Örneğin, geçtiğimiz döneme kadar, toprağı korumak için ürün rotasyonunun yapılıp yapılmadığını kontrol için arazi ziyaretleri zahmetli iken, günümüzde bir uydu sayesinde yerinden ve anında bilgi alabilecektir.
3. Daha Adil Olmak
Çiftliklerin büyüklüğüne göre verilen desteği göz önünde bulundurursak, çiftçilerin %20'si desteklerin %80'ini almaktadır. Bu durum da desteklerin dağıtılmasında daha adil bir ortamın yaratılmasını gündeme getirmektedir.
Ayrıca, iklim değişikliği çiftçilerin uğrayacağı riski artıracaktır. Destekler, iklim değişikliği ile mücadelede daha etkili olacaktır.
4. Çevreye Özen ve İklim Değişikliği
Tarımın ana kaynağı su ve topraktır. Bunlar, iklim koşullarından ve mevsimsel değişiklikteki artıştan dolayı olumsuz yönde etkilenmektedir.
Bu sebepten dolayı, OTP daha sürdürülebilir bir sektör ve çevreci tarım üzerine yoğunlaşacaktır. Çapraz uyum, yeşilci doğrudan ödeme, gönüllü-çevreci tarımı ve iklim önlemlerinde sonuç odaklı fakat daha esnek bir yapı oluşturulacaktır.

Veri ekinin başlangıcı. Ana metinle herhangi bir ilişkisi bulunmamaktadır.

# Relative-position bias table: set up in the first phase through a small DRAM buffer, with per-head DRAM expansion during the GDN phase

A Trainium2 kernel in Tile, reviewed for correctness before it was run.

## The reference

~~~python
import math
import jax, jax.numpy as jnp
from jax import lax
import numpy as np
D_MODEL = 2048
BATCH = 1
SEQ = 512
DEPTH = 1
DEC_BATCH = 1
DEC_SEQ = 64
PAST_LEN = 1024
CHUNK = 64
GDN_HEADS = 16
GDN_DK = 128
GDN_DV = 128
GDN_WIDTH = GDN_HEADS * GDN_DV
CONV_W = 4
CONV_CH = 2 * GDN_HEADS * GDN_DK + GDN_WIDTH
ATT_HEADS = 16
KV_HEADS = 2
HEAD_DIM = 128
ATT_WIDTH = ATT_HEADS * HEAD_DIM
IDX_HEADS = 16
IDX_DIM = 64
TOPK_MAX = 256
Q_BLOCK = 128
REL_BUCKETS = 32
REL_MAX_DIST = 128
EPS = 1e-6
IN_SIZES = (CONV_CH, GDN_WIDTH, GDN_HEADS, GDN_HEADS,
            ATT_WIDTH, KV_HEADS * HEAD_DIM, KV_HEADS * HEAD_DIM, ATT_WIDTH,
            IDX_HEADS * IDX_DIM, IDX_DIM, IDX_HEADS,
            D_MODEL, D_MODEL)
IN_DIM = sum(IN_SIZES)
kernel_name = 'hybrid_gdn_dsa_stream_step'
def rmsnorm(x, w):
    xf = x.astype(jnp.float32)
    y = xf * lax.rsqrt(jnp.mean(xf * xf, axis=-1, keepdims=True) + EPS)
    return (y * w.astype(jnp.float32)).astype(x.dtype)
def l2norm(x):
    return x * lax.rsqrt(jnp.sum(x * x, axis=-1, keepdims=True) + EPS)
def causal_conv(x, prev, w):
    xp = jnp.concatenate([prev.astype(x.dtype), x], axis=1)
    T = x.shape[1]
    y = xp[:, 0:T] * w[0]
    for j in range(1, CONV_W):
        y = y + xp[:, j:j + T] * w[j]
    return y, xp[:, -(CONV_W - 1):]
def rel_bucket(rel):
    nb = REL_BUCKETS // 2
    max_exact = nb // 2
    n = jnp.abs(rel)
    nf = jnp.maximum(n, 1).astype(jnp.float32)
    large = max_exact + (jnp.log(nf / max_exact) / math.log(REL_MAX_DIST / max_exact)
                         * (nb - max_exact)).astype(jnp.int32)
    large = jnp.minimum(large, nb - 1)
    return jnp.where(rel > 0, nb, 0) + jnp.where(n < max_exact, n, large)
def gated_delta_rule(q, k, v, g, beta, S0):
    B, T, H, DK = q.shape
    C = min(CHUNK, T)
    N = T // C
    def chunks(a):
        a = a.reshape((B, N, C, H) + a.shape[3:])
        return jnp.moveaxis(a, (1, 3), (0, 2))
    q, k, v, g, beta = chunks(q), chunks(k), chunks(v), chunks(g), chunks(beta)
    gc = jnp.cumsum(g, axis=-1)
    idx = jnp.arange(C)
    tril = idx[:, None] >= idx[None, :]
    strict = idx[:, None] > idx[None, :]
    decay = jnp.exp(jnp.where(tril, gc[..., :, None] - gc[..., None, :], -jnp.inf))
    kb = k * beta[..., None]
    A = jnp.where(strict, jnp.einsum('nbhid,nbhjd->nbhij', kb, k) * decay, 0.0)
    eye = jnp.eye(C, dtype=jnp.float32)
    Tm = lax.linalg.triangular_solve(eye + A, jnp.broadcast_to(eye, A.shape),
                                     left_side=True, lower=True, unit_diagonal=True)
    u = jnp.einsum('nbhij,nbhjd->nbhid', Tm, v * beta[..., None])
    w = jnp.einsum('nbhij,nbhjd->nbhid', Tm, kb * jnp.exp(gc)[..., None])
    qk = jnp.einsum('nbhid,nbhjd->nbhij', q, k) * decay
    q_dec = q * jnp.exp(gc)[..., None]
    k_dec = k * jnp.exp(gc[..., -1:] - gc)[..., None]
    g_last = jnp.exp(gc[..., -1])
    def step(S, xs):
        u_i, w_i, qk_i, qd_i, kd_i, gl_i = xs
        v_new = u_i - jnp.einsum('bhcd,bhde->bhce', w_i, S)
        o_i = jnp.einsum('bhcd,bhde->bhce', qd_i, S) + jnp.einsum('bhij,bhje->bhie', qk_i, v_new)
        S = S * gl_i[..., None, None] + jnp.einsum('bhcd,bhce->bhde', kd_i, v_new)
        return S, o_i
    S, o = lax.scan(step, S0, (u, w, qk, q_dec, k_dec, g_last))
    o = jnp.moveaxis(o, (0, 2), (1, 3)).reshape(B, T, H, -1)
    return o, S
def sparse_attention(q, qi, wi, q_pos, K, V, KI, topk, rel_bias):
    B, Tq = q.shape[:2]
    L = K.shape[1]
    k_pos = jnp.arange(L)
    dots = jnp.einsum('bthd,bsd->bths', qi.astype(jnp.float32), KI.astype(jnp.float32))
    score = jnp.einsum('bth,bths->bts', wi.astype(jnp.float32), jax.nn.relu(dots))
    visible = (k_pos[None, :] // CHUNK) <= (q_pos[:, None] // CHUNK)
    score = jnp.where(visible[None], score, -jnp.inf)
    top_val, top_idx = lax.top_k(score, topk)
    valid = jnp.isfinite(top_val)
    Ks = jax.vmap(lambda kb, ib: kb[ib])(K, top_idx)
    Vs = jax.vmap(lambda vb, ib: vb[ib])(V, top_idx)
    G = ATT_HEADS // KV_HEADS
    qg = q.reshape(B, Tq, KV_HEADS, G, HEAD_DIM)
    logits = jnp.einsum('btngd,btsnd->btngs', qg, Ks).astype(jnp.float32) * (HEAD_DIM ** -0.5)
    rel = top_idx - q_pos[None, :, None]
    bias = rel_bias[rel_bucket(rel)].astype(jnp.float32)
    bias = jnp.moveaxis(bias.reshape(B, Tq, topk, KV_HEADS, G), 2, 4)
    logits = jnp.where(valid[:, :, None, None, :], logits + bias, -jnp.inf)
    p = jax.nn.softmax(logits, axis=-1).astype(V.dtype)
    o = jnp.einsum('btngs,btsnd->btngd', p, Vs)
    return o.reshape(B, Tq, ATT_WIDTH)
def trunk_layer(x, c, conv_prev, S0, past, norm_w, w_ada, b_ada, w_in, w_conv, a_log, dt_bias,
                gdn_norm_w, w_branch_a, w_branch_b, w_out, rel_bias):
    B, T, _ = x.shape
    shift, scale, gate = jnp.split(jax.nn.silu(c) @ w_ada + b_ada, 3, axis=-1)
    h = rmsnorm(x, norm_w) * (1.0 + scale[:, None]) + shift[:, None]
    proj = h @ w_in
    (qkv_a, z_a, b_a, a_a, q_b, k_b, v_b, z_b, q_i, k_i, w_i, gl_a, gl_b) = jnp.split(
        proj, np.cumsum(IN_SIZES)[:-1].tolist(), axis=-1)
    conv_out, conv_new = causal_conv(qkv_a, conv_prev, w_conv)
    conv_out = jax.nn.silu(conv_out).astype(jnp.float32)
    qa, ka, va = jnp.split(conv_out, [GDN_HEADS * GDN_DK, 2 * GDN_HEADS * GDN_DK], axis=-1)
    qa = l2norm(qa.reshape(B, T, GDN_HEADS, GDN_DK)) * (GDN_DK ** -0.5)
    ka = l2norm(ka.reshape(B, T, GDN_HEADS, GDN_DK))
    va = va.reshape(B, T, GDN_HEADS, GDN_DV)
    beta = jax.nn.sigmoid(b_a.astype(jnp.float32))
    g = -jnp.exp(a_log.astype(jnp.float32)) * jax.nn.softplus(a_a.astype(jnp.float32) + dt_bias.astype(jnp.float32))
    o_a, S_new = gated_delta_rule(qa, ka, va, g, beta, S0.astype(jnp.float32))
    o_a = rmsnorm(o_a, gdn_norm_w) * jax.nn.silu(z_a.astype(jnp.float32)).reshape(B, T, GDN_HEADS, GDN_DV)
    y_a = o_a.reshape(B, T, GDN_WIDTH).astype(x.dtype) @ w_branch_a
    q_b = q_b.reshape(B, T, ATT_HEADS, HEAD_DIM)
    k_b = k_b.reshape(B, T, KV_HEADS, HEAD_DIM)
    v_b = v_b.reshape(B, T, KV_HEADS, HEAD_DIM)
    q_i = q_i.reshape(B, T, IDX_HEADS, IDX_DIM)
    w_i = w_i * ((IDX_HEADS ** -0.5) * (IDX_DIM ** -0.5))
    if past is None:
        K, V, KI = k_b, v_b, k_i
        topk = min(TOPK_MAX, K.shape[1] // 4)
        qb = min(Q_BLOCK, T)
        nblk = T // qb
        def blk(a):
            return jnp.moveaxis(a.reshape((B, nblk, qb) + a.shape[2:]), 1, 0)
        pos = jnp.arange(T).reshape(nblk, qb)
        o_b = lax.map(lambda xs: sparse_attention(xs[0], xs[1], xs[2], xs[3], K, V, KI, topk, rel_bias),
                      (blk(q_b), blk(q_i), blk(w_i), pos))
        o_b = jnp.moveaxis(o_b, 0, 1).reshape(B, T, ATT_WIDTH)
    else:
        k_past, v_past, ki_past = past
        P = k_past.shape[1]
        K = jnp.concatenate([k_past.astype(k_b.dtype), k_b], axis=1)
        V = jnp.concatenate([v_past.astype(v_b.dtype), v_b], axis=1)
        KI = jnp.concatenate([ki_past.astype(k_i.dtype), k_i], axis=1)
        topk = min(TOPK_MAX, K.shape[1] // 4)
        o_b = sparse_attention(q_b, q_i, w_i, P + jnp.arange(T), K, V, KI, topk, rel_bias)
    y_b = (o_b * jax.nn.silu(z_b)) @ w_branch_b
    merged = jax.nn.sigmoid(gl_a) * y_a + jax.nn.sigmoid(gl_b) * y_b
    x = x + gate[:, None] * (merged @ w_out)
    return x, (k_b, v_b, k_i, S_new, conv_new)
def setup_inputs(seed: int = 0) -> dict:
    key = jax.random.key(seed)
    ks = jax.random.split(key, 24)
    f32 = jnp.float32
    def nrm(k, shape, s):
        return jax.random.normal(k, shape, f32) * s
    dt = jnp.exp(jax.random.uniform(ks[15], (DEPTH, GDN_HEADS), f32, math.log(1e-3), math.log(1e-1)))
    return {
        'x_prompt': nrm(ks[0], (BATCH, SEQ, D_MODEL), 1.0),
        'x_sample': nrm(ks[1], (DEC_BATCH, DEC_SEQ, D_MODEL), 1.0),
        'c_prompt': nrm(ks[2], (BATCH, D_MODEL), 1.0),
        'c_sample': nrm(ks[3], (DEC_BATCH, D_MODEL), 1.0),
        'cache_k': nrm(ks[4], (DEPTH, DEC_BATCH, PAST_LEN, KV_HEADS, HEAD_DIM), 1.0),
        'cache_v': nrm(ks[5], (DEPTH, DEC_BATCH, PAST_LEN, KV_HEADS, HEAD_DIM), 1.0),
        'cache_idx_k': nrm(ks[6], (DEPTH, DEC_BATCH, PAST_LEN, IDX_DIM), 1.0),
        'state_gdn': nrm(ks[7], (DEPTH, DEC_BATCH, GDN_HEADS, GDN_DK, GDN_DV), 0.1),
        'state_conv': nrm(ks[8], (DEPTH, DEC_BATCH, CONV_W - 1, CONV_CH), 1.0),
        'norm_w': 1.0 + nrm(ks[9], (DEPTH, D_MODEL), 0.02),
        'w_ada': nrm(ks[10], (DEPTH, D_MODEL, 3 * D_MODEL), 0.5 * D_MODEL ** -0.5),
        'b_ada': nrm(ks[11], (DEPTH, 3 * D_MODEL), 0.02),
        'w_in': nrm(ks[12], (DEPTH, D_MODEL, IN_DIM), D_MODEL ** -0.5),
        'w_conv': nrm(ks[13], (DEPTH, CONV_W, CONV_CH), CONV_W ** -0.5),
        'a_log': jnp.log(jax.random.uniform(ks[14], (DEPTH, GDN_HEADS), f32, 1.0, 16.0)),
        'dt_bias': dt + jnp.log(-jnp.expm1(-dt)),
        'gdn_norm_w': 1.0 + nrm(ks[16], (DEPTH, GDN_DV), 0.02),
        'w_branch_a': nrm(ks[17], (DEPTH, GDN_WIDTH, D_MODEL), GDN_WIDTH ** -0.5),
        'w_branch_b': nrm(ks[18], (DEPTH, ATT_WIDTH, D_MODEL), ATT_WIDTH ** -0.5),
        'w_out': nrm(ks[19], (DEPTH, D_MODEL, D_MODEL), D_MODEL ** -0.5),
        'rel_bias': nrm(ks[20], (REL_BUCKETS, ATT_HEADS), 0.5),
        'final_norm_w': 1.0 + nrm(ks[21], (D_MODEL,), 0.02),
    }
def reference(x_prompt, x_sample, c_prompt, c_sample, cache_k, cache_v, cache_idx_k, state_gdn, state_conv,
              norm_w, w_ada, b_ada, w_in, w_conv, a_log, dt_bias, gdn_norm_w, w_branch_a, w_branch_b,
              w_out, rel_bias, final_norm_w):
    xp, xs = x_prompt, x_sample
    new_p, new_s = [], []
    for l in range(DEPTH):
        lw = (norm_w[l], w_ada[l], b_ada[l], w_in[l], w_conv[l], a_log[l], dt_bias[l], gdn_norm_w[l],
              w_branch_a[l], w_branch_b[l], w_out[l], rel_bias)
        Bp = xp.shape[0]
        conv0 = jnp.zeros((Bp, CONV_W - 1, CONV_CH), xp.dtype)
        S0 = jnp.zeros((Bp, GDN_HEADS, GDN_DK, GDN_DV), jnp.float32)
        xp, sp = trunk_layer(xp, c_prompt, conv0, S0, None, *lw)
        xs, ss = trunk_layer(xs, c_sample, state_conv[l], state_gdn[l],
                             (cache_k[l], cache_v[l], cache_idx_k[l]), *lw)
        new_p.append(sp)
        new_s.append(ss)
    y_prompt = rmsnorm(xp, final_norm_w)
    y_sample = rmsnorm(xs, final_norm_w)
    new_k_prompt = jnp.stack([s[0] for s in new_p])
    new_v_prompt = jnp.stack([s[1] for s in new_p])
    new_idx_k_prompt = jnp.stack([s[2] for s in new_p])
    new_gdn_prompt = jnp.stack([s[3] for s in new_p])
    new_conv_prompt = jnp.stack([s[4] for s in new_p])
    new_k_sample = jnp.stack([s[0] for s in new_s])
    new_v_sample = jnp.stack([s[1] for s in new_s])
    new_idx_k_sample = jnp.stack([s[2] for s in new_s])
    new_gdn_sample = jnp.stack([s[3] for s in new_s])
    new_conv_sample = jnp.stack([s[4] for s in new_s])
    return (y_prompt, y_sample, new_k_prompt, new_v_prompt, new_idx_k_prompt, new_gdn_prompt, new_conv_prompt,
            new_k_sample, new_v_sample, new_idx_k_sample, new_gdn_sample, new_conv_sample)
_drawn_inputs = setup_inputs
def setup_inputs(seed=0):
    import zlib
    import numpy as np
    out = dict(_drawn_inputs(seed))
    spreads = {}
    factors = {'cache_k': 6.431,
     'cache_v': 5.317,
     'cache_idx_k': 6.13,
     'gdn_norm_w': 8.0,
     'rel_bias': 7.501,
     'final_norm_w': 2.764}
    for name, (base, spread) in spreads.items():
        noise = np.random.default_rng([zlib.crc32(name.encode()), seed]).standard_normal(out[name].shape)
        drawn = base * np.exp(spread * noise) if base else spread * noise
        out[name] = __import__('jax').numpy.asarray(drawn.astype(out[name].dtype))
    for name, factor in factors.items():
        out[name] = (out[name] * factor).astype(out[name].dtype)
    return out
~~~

Üye ülkeler, zorunlu ve gönüllü faaliyetleri, AB düzeyinde belirlenen çevresel ve iklim hedeflerine uygun olarak belirleyecektir.
5. Kırsal Alanların Sosyo-Ekonomik Koşullarının İyileştirilmesi
OTP, Kırsal istihdamın ve kalkınmanın yanında kaliteli bir çevrenin yaratılmasında da önemli roller üstlenmeye devam edecektir.Avrupa Birliği ve üye ülkeler, altyapı, doğal ve insan kaynaklarına yaptıkları yatırımları sürdürecektir.
Biyo-ekonomi, geri dönüşüm ekonomisi ve eko-turizm kırsal alan için önemini korumaya devam edecektir. Böylece tarımsal ürünler, biyo-enerjiden faydalanarak, biyolojik esaslı işletmelerde üretilerek atıkların azaltılmasına ve üye ülkeler arası enerji geçişine katkı sağlayacaktır.
Tarım sektörü, yeni nesil çiftçilerin yeni olgulara hazır olmasıyla gelişecektir. AB tarım sektöründe çalışan nüfusun %55'i 55 yaşın üzerindedir. Yeni nesil çiftçilerin yatırım bağlamında sıkıntıları mevcuttur. Yeni sistem, genç nesil çitçilerin tarım sektörüne girebilmesi için arazi yönetimi ve vergi indirimleri gibi farklı politikalar geliştirilecektir.
Gıda ve Tarım Sektörünün 2020 Sonrası Hedefleri
1. Bilgi ve İnnovasyon
2. Gıda Güvenliği
3. Nesiller Boyu Yenilenme
4. Gelişen Kırsal Bölgeler
5. İklimsel Önlemler
6. Çevreye Duyarlı
7. Dayanıklı Tarım Sektörü
8. Adil Gelir
Referans:
Avrupa Birliği Ortak Tarım Politikasının Geleceği Raporu, Aralık 2017.